To get a better assessment of dominant frequency variability over the night, a first solution can consist in increasing the number of consecutive calls recorded. Yet, the window size required to obtain a good estimate of total CV is huge and unrealistic to implement (even 10 000 consecutive calls hardly captures 86% of the total CV). Increasing the number of consecutive calls recorded is inefficient at capturing intra-individual variability in dominant frequency. Therefore, instead of increasing the number of consecutive calls to be analysed, we advocate to use records made at different times during the night.

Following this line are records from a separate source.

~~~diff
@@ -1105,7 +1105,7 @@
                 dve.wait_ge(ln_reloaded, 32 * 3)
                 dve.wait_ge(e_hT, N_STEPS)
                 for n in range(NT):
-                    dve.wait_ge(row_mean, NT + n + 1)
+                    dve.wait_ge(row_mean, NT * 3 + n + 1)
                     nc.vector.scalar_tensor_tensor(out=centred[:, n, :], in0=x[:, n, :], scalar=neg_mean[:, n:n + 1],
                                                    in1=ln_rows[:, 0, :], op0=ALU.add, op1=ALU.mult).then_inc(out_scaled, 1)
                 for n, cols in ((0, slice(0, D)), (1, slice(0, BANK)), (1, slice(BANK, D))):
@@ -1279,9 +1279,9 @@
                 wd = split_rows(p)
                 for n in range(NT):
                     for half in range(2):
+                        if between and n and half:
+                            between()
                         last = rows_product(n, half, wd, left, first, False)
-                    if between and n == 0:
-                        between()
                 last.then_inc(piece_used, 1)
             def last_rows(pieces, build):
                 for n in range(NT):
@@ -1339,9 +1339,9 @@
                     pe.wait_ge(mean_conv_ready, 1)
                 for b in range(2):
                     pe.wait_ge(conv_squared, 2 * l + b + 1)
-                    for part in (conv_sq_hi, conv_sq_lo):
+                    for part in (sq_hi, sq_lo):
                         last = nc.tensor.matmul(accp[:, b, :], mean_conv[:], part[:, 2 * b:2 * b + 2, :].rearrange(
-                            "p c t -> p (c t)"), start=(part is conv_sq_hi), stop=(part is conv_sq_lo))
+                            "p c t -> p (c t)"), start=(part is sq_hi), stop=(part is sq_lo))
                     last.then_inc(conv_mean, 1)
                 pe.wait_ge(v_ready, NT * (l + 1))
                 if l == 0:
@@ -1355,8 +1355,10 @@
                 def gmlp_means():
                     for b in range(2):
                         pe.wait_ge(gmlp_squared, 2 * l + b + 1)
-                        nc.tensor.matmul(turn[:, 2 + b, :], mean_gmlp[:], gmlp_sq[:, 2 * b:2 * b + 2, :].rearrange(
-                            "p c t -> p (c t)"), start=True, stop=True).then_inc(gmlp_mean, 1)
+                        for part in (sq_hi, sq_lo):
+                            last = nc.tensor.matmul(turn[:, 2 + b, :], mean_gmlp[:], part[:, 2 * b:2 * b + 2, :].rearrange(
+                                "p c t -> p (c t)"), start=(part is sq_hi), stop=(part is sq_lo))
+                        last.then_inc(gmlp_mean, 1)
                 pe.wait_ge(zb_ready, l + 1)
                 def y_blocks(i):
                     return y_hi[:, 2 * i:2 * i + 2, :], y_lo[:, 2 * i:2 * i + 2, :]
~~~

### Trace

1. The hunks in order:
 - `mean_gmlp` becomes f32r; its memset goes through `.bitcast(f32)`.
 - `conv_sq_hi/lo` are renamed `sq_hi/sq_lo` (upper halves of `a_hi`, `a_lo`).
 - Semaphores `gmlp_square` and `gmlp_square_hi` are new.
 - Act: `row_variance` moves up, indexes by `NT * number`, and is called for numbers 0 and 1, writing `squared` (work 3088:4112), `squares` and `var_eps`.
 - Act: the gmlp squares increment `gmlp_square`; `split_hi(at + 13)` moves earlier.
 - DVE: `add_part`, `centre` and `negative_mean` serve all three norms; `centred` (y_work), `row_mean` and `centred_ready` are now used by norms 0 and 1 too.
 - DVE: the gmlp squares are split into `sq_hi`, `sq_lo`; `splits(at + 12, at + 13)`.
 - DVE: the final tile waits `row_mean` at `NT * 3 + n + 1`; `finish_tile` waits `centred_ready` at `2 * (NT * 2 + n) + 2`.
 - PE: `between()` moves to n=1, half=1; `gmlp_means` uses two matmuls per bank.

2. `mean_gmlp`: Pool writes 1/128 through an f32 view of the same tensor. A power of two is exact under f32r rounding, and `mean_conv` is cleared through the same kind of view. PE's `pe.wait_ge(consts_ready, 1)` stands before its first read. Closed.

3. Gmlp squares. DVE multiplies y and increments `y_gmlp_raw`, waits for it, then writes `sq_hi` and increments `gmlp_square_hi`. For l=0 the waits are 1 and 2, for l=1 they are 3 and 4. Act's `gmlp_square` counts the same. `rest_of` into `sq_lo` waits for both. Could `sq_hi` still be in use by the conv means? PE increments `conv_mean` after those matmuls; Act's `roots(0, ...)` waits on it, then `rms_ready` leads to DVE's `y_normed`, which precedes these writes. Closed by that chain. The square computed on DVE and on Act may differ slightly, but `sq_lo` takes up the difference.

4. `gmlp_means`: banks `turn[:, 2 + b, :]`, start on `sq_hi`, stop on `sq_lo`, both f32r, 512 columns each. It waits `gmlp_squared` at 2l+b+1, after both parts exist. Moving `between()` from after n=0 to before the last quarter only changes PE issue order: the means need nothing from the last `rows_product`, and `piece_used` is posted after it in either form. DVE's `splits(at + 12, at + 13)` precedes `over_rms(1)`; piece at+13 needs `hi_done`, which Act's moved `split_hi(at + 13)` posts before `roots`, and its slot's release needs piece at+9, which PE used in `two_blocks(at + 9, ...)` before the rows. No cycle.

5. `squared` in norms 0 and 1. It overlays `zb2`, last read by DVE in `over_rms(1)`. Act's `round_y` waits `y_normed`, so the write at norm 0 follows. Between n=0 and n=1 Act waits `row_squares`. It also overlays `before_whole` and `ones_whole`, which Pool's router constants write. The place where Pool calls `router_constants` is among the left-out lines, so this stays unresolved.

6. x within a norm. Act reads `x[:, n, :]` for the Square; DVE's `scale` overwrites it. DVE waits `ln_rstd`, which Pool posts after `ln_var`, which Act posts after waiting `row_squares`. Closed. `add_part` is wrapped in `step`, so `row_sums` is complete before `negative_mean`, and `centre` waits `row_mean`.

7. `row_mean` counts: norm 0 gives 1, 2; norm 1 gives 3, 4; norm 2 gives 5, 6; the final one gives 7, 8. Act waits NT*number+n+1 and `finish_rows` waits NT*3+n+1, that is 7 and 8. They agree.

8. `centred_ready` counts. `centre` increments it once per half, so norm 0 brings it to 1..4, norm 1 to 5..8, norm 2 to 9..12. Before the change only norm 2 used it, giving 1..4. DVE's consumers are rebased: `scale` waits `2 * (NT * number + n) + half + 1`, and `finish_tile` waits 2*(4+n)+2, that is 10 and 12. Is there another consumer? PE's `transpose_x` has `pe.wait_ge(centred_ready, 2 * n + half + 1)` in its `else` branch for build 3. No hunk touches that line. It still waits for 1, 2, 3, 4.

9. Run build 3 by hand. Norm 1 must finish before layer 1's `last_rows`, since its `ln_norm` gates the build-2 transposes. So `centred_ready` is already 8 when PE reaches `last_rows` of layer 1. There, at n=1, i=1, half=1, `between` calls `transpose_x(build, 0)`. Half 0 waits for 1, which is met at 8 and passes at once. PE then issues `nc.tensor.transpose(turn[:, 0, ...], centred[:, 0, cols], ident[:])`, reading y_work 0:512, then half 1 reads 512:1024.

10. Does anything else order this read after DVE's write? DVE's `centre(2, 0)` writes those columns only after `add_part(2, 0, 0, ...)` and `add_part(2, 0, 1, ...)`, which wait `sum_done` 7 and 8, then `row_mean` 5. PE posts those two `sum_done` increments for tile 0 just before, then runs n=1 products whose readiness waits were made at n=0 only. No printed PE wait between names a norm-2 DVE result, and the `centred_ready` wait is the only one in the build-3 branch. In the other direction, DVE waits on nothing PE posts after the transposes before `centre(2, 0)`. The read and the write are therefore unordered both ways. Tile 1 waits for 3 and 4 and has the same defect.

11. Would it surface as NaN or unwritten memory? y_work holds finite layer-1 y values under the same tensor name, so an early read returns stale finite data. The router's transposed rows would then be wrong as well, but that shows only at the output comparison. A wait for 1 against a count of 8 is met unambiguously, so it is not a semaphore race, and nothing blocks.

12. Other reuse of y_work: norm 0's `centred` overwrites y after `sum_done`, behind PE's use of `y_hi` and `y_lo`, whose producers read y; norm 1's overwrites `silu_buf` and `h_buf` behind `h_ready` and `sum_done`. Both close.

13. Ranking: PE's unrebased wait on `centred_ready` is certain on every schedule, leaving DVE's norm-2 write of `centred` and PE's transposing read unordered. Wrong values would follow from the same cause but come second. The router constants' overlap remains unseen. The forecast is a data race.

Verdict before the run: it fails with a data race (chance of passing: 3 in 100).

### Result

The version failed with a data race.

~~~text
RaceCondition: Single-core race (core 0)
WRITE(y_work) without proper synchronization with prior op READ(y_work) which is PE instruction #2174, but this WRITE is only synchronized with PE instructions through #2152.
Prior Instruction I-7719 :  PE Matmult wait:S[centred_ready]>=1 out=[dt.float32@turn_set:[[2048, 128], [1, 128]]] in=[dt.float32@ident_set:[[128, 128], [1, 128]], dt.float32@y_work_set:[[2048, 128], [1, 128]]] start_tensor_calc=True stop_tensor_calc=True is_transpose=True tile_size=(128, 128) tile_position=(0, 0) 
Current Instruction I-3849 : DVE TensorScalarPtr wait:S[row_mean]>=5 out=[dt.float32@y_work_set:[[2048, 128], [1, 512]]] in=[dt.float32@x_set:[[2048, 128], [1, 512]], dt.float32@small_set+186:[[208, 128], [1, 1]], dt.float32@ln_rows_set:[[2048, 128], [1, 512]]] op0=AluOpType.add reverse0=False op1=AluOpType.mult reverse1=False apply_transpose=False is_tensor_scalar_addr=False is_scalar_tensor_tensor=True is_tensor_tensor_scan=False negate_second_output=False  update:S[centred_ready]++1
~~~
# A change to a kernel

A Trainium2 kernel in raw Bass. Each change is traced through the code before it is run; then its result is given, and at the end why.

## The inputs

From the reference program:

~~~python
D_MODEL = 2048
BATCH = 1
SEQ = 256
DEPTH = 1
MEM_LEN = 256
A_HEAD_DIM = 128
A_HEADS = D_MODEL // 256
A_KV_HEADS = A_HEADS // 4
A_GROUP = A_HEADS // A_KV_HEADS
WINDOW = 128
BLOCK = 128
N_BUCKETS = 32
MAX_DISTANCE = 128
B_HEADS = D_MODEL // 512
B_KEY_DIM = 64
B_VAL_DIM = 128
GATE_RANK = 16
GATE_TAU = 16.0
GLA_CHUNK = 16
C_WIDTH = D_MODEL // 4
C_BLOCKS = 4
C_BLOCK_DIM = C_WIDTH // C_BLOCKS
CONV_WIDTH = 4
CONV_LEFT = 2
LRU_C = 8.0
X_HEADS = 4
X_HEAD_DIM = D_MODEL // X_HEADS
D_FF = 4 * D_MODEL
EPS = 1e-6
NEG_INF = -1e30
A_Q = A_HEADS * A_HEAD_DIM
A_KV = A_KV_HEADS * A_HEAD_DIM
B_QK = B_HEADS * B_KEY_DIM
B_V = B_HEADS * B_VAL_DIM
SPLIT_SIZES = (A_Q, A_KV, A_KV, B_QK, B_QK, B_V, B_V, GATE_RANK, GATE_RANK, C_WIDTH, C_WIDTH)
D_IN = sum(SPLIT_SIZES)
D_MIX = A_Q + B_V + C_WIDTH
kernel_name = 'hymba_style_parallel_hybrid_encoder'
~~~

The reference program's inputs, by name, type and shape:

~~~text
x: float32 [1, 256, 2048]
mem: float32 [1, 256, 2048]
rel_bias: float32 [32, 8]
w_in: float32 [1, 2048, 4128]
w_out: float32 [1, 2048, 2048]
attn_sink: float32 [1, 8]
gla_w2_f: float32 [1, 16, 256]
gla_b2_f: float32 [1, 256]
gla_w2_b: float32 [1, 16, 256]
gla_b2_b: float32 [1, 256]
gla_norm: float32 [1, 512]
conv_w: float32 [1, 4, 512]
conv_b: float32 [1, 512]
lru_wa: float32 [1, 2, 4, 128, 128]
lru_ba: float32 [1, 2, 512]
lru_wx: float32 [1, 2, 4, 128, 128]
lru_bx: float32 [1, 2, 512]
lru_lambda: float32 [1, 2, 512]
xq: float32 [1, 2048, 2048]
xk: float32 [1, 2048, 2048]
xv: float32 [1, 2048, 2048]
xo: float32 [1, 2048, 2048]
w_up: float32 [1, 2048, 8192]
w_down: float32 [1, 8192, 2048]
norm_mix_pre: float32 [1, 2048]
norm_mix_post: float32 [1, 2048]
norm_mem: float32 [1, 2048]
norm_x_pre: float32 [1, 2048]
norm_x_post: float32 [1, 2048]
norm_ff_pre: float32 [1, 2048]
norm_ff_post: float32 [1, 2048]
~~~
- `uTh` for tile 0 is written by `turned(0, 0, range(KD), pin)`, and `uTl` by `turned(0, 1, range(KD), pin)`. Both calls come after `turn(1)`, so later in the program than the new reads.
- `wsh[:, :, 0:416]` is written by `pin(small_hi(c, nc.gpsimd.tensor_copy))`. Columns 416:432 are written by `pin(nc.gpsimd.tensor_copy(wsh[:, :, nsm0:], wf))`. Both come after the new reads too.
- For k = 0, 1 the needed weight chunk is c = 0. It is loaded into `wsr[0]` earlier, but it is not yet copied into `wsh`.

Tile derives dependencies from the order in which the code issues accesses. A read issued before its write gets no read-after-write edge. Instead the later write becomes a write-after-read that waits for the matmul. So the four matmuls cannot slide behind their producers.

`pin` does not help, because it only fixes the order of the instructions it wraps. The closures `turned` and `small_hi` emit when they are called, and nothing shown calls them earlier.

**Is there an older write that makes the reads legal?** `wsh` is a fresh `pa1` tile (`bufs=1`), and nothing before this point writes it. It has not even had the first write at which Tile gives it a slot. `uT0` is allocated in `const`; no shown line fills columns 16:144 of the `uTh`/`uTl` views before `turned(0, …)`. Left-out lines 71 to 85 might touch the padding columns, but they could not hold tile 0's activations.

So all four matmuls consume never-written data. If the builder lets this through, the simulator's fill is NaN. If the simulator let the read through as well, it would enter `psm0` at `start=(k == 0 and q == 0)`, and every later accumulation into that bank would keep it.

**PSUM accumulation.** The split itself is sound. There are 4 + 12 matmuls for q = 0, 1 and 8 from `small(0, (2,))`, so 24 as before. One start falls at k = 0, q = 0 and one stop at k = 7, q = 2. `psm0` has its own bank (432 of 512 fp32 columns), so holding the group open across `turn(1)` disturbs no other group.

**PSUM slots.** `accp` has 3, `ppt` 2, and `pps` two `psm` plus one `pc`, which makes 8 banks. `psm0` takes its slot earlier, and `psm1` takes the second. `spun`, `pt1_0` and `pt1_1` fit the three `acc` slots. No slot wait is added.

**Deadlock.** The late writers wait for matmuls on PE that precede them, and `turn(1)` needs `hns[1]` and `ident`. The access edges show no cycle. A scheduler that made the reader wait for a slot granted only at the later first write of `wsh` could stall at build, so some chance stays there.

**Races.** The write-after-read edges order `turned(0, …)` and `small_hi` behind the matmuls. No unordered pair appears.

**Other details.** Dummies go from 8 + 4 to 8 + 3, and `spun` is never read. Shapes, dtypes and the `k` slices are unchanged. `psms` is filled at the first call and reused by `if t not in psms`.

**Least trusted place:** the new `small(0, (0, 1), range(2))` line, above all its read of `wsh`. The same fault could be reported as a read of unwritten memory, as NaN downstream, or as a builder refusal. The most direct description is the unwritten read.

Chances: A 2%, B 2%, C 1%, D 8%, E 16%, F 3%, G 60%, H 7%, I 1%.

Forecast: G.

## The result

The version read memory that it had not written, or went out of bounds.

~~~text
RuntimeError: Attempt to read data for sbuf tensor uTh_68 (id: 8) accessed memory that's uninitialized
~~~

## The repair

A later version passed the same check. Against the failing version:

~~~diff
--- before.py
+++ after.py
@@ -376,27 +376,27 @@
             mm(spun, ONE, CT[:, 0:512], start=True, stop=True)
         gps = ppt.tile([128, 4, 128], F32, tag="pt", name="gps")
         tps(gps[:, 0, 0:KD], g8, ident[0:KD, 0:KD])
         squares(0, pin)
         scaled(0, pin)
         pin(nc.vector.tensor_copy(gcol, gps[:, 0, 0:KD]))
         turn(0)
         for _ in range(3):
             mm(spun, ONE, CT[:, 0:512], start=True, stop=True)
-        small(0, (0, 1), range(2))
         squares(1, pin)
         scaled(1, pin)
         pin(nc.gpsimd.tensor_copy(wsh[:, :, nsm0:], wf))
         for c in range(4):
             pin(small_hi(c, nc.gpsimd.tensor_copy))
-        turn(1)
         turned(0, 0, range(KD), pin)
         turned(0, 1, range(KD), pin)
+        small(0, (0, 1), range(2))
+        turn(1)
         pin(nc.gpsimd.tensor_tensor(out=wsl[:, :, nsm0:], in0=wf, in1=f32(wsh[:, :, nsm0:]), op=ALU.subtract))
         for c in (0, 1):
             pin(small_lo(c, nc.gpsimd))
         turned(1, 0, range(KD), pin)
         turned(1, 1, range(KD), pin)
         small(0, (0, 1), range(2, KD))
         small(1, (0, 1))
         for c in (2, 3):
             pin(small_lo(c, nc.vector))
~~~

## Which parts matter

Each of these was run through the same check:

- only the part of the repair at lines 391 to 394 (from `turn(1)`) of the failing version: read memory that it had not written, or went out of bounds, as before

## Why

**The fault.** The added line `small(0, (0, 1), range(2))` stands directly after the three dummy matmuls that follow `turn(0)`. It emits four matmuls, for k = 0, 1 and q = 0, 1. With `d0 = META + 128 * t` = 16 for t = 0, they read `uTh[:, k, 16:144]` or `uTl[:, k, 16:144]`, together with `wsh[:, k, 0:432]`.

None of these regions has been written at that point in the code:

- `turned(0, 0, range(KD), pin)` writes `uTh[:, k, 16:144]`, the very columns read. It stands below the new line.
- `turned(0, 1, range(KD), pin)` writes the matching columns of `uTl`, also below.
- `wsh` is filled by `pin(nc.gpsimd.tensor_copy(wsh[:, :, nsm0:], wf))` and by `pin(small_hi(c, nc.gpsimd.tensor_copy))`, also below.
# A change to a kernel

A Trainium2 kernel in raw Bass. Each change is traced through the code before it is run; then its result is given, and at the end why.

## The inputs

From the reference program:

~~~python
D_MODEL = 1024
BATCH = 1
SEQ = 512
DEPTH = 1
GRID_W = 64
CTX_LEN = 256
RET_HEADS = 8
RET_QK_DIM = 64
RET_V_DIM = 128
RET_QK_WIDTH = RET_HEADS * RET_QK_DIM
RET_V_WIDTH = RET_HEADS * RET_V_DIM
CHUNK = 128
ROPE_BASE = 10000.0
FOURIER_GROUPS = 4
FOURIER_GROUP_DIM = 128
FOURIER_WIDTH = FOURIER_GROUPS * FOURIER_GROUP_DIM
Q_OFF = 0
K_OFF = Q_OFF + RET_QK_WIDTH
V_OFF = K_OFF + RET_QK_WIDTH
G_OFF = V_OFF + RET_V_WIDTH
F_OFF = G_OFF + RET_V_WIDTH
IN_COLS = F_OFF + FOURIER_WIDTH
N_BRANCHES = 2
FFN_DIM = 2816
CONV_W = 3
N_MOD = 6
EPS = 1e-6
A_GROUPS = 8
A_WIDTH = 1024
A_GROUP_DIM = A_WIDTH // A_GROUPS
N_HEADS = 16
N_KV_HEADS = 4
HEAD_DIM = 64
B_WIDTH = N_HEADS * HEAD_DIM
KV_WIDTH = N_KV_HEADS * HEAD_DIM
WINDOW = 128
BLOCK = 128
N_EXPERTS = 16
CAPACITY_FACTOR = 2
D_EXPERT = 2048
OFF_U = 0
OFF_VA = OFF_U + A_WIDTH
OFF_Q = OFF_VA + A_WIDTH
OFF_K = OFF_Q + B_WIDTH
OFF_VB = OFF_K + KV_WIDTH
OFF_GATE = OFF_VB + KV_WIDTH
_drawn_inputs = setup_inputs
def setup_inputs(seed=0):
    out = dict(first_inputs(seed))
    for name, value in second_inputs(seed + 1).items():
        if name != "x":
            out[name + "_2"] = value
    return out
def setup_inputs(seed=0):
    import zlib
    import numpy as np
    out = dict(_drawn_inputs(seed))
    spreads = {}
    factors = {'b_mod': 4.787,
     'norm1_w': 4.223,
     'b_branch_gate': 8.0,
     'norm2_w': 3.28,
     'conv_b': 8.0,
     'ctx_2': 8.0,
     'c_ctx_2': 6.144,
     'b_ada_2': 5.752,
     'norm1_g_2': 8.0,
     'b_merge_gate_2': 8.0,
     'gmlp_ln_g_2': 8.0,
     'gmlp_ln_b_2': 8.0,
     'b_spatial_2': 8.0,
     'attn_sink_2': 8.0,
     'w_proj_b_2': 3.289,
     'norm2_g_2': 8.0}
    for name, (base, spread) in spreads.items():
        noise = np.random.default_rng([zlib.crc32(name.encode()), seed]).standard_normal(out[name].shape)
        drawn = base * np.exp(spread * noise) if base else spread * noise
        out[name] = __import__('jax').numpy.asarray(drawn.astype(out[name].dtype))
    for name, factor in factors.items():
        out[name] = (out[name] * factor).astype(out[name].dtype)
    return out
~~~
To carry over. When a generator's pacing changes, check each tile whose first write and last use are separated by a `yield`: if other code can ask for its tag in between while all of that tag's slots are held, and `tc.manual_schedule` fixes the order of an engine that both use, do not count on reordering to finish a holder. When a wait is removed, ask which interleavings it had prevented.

Depending on recording conditions, two sampling strategies can be adopted. Firstly, when records are made in the field in a large population with many calling males, it should be easy to find calling males and thus to avoid the risk of ‘recording’ a silent male. The experimenter should decrease window size and maximize the number of samples—two or three—recorded for each male. For instance, in the European treefrog, two 2-minutes effective windows largely separated in time capture 92% of the variability and three 2-minutes effective windows are sufficient to capture all the variability. Alternatively, when records are made on a small number of individuals (small population or small number of males to record), the experimenter should optimize the number of males correctly recorded. The experimenter should thus increase window size to reduce the probability of recording males during a silent period. Since this probability is not negligible, we suggest to draw 3 temporal windows evenly distributed in time and to maximize the duration of these windows to optimize the probability of getting at least 2 effective windows for each male. For instance, in our case, by drawing randomly three 10-minutes windows, an experimenter estimates in average 94% of the variability in call dominant frequency. Note that similar methodological efforts have already been made by Castellano et al. [33]. They sample calls over an entire recording. Yet, they find a variability in DF similar to what we capture by analysing 10 consecutive calls. Although their animals may have been poorly variable, the obtained values may more likely reflect that recordings were too short compared to the duration of a calling night.

Conclusion

This study (i) clearly shows that the call dominant frequency variability is dependent upon the way to record calling and (ii) strongly suggests that this parameter is historically underestimated in literature. The DF variability measured in our study challenges the physical link between signal characteristic and emitter quality involved in the definition of index signal [47]. This physical link appears to be looser than previously expected and its reliability in mate quality assessment should be questioned. From a methodological point of view, our results underline that various methods of analysis differ in their efficiency at capturing variability in acoustic parameters. These results should help for the design of recording schedules that could be used for automatic recording units in the field. Alternatively, analysing only a number of relevant subsamples should prove an efficient way to exploit long recordings and assess the variability of a large range of acoustic parameters in various field conditions or in different taxa such as birds or insects.